## Your task
Compute how many lines below contain the word "gathers" and respond with that number only.
════════════════════
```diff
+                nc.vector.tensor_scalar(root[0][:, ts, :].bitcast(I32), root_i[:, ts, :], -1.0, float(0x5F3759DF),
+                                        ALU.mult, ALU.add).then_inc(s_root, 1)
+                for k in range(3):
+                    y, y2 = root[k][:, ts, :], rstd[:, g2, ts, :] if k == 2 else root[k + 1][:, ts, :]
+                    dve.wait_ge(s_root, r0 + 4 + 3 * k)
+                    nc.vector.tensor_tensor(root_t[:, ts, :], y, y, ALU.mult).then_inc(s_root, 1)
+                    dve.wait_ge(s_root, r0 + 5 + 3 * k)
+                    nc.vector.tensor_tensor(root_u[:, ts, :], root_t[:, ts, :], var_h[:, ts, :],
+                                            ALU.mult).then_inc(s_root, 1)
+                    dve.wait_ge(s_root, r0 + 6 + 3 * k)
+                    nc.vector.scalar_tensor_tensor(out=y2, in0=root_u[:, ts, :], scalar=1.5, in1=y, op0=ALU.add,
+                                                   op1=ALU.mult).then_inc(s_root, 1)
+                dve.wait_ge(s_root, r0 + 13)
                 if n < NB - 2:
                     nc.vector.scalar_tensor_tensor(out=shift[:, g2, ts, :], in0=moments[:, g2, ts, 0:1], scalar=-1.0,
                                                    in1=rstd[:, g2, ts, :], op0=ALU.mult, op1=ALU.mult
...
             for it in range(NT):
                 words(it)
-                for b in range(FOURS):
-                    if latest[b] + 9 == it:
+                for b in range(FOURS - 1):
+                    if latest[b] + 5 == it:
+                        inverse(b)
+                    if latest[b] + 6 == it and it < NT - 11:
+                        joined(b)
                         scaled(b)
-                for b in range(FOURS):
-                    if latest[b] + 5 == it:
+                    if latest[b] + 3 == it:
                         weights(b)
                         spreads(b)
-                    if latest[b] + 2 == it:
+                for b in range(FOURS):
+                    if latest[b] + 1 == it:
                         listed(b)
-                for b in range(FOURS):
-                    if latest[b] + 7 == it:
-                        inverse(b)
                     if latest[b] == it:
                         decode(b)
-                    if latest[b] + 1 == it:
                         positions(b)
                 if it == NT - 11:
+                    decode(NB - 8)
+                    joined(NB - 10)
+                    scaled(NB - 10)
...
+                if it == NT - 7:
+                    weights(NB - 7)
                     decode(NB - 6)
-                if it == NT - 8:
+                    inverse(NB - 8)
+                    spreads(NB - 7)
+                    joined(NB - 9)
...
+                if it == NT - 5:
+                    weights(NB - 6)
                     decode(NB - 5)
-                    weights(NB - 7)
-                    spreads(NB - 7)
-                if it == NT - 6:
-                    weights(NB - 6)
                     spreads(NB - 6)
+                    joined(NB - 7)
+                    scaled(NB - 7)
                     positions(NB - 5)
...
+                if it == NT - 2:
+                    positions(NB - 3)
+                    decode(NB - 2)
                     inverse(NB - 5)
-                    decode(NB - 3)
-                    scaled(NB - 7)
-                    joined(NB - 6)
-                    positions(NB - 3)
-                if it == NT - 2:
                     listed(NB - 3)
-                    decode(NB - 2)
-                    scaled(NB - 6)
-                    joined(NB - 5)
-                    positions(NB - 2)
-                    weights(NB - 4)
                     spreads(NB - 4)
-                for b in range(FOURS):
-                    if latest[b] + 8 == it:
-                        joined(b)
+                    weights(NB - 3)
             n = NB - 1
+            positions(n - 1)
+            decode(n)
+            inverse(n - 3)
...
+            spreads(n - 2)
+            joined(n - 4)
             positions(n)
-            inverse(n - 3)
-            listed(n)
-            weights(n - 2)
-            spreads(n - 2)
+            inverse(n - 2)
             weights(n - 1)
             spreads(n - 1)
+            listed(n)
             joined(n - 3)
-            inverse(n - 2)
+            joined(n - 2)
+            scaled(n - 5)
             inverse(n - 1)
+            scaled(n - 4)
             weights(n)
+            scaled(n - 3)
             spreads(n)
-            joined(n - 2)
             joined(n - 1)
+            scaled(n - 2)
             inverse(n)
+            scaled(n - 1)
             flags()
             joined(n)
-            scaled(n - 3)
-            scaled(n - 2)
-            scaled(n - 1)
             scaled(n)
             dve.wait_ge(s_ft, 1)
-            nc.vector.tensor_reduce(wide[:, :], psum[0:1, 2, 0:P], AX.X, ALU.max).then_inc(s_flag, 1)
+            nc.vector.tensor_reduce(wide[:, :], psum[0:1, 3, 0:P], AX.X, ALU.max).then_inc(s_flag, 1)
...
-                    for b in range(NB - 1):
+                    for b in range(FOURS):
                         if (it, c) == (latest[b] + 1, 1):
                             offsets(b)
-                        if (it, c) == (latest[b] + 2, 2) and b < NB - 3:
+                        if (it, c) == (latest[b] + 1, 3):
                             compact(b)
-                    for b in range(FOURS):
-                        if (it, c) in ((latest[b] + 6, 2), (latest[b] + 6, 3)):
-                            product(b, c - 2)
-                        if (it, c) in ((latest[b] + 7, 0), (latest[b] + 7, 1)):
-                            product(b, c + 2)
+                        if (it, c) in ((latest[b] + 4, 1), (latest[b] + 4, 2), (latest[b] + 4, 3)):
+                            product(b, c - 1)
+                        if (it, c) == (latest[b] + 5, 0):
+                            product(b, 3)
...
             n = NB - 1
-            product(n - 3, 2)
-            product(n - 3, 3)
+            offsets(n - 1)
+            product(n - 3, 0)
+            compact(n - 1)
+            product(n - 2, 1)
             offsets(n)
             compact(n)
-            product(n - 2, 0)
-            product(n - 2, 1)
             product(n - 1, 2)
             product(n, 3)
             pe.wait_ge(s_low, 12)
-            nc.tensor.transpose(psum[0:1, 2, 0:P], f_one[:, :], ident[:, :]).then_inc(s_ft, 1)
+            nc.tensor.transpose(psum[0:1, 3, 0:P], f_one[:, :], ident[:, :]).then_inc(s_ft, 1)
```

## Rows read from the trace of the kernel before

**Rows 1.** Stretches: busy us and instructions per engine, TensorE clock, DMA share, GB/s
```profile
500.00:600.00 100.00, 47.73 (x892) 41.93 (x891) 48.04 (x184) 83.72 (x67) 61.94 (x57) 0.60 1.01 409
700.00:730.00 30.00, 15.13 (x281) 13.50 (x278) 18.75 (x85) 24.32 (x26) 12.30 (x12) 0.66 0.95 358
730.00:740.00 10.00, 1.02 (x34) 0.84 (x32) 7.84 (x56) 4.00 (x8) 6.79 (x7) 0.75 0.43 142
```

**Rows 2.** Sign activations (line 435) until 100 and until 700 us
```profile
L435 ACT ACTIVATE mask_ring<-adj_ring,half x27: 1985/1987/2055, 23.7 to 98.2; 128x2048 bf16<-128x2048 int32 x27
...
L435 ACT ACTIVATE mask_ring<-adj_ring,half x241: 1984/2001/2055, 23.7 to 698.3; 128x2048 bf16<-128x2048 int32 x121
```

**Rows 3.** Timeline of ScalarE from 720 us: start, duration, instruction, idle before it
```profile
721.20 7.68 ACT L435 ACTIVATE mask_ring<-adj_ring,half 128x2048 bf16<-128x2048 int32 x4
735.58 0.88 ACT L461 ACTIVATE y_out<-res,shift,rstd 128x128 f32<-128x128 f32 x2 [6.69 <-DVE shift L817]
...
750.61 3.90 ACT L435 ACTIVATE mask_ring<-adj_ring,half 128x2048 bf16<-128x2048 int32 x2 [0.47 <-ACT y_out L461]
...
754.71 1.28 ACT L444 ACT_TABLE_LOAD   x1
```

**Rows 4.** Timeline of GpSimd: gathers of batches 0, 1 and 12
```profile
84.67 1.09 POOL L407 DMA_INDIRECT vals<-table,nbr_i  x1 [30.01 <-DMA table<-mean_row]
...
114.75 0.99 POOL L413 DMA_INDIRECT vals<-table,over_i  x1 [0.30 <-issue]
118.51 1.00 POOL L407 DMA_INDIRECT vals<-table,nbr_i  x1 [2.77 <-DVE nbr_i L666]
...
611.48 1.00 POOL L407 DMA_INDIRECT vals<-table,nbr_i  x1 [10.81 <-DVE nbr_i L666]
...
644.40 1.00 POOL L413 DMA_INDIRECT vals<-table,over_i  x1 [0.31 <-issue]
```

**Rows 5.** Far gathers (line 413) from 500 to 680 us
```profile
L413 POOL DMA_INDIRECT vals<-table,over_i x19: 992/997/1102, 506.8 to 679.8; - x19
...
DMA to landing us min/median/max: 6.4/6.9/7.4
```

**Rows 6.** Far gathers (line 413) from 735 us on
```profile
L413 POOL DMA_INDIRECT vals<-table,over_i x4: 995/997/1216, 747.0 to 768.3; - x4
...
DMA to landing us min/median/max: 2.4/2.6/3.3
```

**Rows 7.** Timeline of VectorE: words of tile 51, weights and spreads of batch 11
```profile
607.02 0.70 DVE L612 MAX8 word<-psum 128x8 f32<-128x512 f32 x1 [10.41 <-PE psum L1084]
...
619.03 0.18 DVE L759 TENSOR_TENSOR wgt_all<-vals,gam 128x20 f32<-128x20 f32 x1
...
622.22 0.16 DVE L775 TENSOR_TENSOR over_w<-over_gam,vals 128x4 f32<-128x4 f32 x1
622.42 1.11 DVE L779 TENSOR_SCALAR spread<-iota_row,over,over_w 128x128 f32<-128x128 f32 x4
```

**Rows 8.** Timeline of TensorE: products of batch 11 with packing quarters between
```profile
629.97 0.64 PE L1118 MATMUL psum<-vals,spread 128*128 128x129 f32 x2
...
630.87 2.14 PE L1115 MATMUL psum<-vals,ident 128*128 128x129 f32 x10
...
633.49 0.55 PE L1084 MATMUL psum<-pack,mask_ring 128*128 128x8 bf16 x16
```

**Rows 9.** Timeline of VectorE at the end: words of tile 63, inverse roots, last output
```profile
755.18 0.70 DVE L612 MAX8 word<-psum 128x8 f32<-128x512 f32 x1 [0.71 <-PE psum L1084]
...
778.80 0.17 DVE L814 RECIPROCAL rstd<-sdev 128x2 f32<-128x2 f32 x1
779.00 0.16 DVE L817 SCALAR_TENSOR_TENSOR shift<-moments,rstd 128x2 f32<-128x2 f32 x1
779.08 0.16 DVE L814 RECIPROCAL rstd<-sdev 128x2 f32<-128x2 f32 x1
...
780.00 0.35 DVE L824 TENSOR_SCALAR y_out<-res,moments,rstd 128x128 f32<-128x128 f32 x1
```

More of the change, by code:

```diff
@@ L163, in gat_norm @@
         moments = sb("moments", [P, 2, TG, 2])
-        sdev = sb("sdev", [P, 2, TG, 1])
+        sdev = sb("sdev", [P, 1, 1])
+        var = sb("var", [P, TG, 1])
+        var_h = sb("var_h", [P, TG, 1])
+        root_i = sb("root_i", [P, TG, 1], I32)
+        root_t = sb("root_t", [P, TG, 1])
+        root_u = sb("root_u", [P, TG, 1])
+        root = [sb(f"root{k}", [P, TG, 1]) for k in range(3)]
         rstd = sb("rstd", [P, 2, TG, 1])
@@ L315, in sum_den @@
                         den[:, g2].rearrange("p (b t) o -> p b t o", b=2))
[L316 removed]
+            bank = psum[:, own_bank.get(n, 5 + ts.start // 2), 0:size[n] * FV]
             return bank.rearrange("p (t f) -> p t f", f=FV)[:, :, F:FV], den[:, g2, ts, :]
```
════════════════════
## Solution to this problem
3